6. Optimizations in Frappe Framework
Caching was inevitable but it did not solve the problem fully. Page loads were still slow even when the entire page was loaded from the cache. I firmly believe optimizations should be done only with proper data so I went ahead and profiled the entire cycle. After gazing through the cumulative time per function it was clear that the major cycles are happening inside of the framework code, specifically this function.
The init method of BeautifulSoup was the real culprit. I had no clue what this function did. On checking the original PR I found that this facilitates HTTP2 Server Push. Essentially flagging all assets to tell the server to push them before the browser asks for them. More on it here. So this isn’t stray code and I had to optimize it. After going through BeautifulSoup I found that I can reduce the processing by telling Beautiful Soap to build the tree only for specific tags. SoupStrainer became the simple utility that brought reduced load times by a huge factor
I raised a separate PR for it
Another problem that I faced was when I did a small JSON change and my migration took some hours to complete. I was clueless. On profiling found out that we render each page (rendering means - call get_context, add the context to markup using Jinja and then index it for search ) This is an expensive operation. I had close to 2000 pages in my WIKI Page DocType. My pages were all in markdown and required no context to index. The simple solution was to not get context and neither load Jinja (loading jinja is expensive too) just convert my markdown to HTML and give it to the indexer. This reduced the migration time by a factor of 2.5 and solved the migration problem. Raised a separate PR for this too
7. Future Scope
Frappe Wiki App turned out to be generic enough to be used for any content-heavy site, but it still has some jagged edges
- Editing UX can be improved.
- The number of SQL queries to build the sidebar can be reduced.

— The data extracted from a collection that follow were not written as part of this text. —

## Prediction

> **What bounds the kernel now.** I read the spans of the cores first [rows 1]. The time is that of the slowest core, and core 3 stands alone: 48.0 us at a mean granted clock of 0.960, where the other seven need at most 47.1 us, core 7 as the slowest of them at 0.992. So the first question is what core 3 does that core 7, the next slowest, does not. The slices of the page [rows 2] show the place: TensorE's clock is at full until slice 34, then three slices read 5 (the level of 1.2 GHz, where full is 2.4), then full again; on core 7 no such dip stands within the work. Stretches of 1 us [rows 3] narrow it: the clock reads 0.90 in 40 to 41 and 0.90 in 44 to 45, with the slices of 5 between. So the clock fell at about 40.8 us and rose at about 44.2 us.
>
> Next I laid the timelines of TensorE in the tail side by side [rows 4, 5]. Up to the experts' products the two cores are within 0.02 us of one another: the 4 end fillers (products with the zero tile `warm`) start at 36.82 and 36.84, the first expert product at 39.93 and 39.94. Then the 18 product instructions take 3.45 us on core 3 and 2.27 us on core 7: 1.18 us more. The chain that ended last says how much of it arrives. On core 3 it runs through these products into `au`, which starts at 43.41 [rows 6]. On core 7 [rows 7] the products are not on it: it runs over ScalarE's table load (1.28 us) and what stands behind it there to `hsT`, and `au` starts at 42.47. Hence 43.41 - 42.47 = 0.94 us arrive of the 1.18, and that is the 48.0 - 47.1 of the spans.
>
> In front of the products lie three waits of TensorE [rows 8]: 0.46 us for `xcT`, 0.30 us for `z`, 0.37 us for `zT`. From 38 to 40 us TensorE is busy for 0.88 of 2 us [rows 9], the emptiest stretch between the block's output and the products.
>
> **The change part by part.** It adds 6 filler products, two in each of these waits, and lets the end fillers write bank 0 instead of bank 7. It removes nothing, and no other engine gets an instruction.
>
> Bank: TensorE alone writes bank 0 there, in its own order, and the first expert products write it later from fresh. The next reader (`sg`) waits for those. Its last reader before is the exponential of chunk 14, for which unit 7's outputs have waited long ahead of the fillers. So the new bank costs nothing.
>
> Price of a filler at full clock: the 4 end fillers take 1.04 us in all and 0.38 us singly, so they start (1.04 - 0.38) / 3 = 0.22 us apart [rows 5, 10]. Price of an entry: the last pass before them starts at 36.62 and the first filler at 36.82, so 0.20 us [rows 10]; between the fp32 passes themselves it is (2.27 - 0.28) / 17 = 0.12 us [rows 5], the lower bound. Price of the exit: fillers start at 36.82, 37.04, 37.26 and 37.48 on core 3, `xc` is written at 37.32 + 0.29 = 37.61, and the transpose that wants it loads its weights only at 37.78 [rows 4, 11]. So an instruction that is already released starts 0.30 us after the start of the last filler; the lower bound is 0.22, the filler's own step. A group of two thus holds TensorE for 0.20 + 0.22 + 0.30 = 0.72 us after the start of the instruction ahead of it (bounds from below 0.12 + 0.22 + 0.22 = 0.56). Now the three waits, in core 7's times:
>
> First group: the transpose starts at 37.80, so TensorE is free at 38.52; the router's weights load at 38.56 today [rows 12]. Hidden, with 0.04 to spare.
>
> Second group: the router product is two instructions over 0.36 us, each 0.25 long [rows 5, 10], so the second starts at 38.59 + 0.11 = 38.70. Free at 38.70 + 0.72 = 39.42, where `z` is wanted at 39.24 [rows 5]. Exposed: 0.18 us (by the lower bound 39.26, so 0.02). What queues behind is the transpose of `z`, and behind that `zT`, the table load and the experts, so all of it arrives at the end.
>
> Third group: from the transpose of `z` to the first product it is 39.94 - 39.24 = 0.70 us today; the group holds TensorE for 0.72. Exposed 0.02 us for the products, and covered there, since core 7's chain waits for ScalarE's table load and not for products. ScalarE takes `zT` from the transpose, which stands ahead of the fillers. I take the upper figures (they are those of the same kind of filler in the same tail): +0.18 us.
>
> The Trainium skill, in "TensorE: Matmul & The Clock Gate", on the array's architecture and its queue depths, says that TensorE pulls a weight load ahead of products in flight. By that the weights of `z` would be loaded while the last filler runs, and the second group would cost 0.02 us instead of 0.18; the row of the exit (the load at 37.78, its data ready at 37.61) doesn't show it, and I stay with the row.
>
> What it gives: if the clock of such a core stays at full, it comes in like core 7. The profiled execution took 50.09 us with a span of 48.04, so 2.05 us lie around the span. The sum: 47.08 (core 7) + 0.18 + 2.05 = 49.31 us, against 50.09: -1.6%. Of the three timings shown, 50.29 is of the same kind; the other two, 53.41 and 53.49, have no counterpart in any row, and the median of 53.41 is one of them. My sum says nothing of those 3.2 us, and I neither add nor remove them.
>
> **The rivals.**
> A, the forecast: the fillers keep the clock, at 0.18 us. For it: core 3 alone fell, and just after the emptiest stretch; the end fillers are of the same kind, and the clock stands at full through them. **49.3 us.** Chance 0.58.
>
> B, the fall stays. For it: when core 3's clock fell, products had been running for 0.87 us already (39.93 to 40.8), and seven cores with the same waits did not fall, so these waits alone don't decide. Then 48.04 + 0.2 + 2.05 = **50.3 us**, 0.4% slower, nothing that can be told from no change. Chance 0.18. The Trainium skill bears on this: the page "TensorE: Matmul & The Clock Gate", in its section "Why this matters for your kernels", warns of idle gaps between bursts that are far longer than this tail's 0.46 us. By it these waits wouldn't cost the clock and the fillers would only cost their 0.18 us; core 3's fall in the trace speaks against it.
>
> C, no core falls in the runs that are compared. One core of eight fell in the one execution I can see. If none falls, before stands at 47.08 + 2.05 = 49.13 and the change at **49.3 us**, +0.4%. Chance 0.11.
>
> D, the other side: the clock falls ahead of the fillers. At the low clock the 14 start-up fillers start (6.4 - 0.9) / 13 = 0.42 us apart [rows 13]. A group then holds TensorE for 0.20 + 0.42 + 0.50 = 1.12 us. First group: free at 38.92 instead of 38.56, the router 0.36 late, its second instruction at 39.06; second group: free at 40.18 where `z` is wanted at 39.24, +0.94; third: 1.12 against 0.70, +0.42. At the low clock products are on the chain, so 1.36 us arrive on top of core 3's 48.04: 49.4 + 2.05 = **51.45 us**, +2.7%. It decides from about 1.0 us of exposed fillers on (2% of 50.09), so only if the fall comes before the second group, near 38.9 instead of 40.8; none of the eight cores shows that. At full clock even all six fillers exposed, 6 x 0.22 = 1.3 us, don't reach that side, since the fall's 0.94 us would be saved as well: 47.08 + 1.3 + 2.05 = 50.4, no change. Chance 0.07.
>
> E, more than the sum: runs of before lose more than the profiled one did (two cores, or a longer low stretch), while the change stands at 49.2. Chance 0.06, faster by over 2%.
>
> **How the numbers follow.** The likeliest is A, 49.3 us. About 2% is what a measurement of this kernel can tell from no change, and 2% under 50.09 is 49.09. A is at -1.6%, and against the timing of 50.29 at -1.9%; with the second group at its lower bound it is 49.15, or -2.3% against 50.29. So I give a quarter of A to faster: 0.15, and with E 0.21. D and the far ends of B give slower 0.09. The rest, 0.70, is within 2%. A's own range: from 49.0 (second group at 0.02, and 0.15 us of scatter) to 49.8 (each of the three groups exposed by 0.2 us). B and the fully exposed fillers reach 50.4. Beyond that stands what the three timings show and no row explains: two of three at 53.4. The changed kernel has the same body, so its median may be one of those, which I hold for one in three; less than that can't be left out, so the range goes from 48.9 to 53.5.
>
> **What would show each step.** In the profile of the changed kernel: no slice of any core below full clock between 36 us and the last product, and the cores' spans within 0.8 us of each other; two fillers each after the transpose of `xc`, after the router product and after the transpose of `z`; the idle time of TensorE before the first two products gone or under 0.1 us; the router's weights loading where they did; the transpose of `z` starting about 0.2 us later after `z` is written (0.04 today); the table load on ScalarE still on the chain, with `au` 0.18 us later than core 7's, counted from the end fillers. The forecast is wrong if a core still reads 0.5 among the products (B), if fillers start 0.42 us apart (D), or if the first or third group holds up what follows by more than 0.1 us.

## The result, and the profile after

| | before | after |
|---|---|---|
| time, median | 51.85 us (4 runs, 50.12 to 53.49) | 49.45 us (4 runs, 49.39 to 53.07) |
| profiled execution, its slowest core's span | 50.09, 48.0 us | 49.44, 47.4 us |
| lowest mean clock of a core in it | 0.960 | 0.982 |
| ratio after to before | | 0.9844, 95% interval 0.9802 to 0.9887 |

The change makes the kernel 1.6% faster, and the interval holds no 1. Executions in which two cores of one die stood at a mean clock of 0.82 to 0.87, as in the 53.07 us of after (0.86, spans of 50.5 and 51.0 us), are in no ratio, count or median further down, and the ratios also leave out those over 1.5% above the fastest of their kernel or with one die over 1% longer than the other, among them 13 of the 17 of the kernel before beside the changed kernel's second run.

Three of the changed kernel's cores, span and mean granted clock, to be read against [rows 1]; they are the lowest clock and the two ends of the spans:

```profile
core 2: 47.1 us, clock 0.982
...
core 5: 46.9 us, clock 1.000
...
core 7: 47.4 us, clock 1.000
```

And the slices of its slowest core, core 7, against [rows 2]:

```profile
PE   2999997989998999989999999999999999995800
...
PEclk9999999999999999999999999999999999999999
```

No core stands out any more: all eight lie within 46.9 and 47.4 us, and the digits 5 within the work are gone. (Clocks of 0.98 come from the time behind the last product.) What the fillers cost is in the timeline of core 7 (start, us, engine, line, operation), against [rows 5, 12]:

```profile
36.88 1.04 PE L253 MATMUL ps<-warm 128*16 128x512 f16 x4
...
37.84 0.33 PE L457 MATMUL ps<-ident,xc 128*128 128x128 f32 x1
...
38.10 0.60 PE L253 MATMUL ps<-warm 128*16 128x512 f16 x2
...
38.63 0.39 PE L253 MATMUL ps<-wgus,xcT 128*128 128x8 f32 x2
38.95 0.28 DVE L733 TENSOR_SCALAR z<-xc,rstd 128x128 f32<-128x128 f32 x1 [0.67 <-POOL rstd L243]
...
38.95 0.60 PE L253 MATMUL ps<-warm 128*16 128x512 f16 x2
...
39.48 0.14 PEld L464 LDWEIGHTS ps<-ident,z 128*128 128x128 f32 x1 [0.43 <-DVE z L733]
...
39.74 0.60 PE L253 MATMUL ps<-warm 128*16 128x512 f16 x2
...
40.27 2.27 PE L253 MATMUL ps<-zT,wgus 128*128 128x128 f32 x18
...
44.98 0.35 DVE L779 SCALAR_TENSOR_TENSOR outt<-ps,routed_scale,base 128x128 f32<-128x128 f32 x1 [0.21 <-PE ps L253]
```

Since the project is open-source, hosted on Github (frappe/wiki) anyone can improve it by raising a PR.
This Project was full of learnings for me. One of the major learning for me was to always profile before optimize, bottlenecks are usually at places where you least expect. Frappe Wiki has its own product page and docs that are written on Frappe Wiki itself!
Learnt a lot from this blog, thank you
Nice one with detailed information. Thank you.